___ Study material ___

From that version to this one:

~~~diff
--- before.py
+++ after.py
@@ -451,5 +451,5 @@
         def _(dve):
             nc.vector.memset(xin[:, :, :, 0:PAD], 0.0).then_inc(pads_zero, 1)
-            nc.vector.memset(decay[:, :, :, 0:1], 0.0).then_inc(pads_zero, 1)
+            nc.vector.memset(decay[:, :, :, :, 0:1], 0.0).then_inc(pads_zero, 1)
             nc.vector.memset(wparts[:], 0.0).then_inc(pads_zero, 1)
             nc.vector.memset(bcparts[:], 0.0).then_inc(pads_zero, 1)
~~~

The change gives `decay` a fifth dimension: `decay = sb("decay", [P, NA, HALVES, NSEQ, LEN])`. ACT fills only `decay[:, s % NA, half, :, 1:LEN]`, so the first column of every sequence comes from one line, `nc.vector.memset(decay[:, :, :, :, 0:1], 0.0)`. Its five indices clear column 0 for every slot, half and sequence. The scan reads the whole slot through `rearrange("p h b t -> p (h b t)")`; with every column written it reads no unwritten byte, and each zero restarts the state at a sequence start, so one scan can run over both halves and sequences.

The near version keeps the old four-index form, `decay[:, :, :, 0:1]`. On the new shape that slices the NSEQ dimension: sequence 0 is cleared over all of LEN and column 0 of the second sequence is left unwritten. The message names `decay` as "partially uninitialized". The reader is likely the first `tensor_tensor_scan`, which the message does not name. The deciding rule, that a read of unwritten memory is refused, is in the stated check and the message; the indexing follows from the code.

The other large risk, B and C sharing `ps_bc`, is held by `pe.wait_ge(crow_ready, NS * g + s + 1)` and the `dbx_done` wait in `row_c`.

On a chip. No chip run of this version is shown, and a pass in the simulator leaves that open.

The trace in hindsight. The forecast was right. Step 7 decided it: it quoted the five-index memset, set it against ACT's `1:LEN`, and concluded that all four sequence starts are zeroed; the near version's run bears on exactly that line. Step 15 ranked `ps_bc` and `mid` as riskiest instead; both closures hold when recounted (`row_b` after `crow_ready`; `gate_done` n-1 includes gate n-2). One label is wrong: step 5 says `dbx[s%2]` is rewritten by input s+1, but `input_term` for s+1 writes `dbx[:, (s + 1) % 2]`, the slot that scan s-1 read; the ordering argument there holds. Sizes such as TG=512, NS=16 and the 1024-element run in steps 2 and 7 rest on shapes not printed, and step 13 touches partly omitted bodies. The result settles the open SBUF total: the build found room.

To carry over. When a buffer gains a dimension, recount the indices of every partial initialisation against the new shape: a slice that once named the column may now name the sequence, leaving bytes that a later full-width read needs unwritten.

___

**The problem:** Retype exactly the lines from the one containing "The near version keeps" through the end of the data. Add nothing.

**Reply to the exercise:**
The near version keeps the old four-index form, `decay[:, :, :, 0:1]`. On the new shape that slices the NSEQ dimension: sequence 0 is cleared over all of LEN and column 0 of the second sequence is left unwritten. The message names `decay` as "partially uninitialized". The reader is likely the first `tensor_tensor_scan`, which the message does not name. The deciding rule, that a read of unwritten memory is refused, is in the stated check and the message; the indexing follows from the code.

The other large risk, B and C sharing `ps_bc`, is held by `pe.wait_ge(crow_ready, NS * g + s + 1)` and the `dbx_done` wait in `row_c`.

On a chip. No chip run of this version is shown, and a pass in the simulator leaves that open.

The trace in hindsight. The forecast was right. Step 7 decided it: it quoted the five-index memset, set it against ACT's `1:LEN`, and concluded that all four sequence starts are zeroed; the near version's run bears on exactly that line. Step 15 ranked `ps_bc` and `mid` as riskiest instead; both closures hold when recounted (`row_b` after `crow_ready`; `gate_done` n-1 includes gate n-2). One label is wrong: step 5 says `dbx[s%2]` is rewritten by input s+1, but `input_term` for s+1 writes `dbx[:, (s + 1) % 2]`, the slot that scan s-1 read; the ordering argument there holds. Sizes such as TG=512, NS=16 and the 1024-element run in steps 2 and 7 rest on shapes not printed, and step 13 touches partly omitted bodies. The result settles the open SBUF total: the build found room.

To carry over. When a buffer gains a dimension, recount the indices of every partial initialisation against the new shape: a slice that once named the column may now name the sequence, leaving bytes that a later full-width read needs unwritten.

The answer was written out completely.